America ethnologist Edward S. Curtis described in his seminal work, ‘The North American Indian,’ the preparation and consumption of mezcal by the Mescalero Apache Indians: ‘Another intoxicant, more effective than túlapai, is made from the mescal—not from the sap, according to the Mexican method, but from the cooked plant, which is placed in a heated pit and left until fermentation begins. It is then ground, mixed with water, roots added, and the whole boiled and set aside to complete fermentation. The Indians say its taste is sharp, like whiskey. A small quantity readily produces intoxication.’ This tradition has recently been revived in the Guadalupe Mountains National Park.

Traditionally, mezcal is handcrafted by small-scale producers. A village can contain dozens of production houses, called ‘fábricas’ or ‘palenques,’ each using methods that have been passed down from generation to generation. The process begins by harvesting the plants, which can weigh 40 kg each, extracting the piña, or heart, by cutting off the plant’s leaves and roots. The piñas are then cooked for about three days, often in pit ovens, which are earthen mounds over pits of hot rocks. This underground roasting gives mezcal its intense and distinctive smoky flavor. They are then crushed and mashed (traditionally by a stone wheel turned by a horse) and then left to ferment in large vats or barrels with water added.

After the mash ferments, the resulting liquid is collected and distilled in either clay or copper pots which will further modify the flavor of the final product. The distilled product is then bottled and sold. Unaged mezcal is referred to as ‘joven,’ or young. Some of the distilled product is left to age in barrels between one month and four years, but some can be aged for as long as 12 years. Mezcal can reach an alcohol content of 55%. Like tequila, mezcal is distilled twice.
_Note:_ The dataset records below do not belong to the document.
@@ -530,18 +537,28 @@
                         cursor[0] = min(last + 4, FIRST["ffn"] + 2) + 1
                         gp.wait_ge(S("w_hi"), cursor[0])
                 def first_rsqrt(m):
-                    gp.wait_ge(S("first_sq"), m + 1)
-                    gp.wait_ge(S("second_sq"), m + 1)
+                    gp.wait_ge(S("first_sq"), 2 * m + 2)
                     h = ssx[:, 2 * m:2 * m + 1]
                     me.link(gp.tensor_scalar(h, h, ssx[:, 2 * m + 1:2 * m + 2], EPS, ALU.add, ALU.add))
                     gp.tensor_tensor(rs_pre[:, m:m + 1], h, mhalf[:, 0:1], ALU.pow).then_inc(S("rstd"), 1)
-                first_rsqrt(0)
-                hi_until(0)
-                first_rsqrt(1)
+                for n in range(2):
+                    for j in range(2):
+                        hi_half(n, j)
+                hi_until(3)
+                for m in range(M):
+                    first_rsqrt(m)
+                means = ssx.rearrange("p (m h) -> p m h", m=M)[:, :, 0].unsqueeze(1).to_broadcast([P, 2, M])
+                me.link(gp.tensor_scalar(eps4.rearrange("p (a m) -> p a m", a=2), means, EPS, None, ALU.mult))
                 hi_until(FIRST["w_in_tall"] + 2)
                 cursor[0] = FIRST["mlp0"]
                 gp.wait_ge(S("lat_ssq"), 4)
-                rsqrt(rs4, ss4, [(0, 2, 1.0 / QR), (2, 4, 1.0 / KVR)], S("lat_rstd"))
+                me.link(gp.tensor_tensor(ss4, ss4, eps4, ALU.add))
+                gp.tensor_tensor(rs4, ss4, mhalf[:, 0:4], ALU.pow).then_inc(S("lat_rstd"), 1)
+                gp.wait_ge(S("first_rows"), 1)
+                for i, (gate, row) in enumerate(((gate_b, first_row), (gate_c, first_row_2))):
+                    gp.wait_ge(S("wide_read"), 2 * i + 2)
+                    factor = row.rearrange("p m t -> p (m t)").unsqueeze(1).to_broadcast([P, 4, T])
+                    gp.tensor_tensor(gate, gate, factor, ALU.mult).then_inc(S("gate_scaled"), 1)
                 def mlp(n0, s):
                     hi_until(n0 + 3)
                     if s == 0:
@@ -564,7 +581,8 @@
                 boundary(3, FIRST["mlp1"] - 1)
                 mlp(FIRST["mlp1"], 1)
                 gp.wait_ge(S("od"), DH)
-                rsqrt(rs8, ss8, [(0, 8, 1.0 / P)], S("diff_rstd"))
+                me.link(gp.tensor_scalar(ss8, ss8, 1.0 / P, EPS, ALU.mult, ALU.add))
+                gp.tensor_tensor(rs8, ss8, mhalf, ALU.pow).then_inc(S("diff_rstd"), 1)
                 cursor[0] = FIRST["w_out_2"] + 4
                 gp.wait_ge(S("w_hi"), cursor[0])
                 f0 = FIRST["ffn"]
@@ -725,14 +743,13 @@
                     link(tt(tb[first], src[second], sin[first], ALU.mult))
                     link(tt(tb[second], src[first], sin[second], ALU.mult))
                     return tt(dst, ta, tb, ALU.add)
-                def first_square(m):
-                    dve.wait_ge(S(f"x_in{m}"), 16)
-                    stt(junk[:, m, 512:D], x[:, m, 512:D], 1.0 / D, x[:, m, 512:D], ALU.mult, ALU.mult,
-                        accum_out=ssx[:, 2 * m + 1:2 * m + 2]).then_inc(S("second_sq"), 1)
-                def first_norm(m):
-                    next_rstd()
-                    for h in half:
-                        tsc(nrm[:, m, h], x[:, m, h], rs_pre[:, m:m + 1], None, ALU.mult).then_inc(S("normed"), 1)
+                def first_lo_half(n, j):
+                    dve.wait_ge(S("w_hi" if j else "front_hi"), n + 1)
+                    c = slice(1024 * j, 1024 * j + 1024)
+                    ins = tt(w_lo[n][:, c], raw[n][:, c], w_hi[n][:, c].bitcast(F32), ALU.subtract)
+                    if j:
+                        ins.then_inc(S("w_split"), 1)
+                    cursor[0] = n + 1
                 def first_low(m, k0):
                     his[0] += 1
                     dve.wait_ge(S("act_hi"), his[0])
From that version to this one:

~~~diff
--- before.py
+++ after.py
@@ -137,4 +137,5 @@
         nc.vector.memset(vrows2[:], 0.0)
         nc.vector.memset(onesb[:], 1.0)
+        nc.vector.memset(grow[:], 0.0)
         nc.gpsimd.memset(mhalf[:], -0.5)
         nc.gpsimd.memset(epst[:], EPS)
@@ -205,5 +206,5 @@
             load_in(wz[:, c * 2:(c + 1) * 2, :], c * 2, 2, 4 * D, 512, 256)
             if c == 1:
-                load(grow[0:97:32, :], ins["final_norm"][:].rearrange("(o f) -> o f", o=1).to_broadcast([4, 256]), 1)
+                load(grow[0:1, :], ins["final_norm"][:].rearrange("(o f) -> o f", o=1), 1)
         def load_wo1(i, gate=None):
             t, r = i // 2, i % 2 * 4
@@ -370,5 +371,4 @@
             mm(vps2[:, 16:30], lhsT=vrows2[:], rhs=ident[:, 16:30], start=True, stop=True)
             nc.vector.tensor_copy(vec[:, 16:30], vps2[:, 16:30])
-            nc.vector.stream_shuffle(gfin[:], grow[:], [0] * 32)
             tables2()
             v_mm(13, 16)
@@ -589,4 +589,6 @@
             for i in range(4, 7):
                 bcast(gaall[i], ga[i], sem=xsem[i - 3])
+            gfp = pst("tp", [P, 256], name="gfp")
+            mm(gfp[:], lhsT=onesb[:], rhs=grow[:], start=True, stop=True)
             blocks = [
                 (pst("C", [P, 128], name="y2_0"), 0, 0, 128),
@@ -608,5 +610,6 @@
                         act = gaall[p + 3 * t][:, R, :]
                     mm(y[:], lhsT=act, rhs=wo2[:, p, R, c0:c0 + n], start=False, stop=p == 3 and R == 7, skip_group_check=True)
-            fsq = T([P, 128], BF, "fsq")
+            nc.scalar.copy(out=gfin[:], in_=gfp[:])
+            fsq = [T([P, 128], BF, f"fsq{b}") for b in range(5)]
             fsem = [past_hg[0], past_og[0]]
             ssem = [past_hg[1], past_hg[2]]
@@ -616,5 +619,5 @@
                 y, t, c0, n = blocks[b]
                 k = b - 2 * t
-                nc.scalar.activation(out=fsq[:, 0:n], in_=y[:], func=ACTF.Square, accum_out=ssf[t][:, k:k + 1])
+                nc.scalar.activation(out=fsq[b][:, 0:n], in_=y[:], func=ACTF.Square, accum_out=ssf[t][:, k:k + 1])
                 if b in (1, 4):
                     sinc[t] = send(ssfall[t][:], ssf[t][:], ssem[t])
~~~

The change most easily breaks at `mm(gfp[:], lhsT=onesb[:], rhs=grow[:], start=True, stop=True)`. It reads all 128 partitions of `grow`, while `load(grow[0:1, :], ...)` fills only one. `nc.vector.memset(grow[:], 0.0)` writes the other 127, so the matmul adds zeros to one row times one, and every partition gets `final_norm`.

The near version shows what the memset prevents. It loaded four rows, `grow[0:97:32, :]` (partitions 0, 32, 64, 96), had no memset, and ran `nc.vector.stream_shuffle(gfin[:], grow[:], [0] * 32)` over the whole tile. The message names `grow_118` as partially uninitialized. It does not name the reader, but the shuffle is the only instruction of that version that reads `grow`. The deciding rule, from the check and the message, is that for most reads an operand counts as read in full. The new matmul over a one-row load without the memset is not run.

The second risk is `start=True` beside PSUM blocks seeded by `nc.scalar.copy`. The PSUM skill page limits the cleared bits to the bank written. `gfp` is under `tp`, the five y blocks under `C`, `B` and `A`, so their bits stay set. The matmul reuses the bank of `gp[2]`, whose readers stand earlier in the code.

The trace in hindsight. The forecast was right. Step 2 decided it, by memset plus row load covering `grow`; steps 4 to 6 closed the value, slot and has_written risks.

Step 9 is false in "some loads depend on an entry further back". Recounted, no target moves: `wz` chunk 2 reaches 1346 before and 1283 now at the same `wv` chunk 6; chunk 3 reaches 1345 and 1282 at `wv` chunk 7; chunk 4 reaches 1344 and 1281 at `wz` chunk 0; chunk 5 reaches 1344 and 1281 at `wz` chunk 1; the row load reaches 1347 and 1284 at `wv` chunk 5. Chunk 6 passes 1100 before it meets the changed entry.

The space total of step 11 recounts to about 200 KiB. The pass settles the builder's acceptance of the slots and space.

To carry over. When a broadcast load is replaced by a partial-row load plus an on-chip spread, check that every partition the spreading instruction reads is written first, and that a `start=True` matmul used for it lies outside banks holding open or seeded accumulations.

The first distillation is known as ‘punta,’ and comes out at around 75 proof (37.5% alcohol by volume). The liquid must then be distilled a second time to raise the alcohol percentage.

Mezcal is highly varied, depending on the species of agave used, the fruits and herbs added during fermentation and the distillation process employed, creating subtypes with names such as ‘de gusano,’ ‘tobalá,’ ‘pechuga,’ ‘blanco,’ ‘minero,’ ‘cedrón,’ ‘de alacran,’ ‘creme de café,’ and more. A special recipe for a specific mezcal type known as ‘pechuga’ uses cinnamon, apple, plums, cloves, and other spices that is then distilled through chicken, duck, or turkey breast. It is made when the specific fruits used in the recipe are available, usually during November or December. Other variations flavor the mash with cinnamon, pineapple slices, red bananas, and sugar, each imparting a particular character. Most mezcal, however, is left untouched, allowing the flavors of the agave to come forward.

White mezcal is clear and hardly aged. Dorado (golden) mezcal is not aged but a coloring agent is added. Reposado or añejado (aged) mezcal is placed in wood barrels from two to nine months. Añejo mezcal is aged in barrels for a minimum of 12 months. The best of this type are generally aged from 18 months to three years.

Not all bottles of mezcal contain a ‘worm’ (actually the larva of a moth, Hypopta agavis that can infest agave plants), but some add one during the bottling process. There are conflicting stories as to why it is added. Some state that it is a marketing ploy, others that it is there to prove that the mezcal is fit to drink, and still others argue that the larva is there to impart flavor. Mezcal is generally not mixed with any other liquids, but is often accompanied with sliced oranges, lemon, or lime sprinkled with a mixture of ground fried larvae, ground chili peppers, and salt called ‘sal de gusano,’ which literally translates as ‘worm salt.’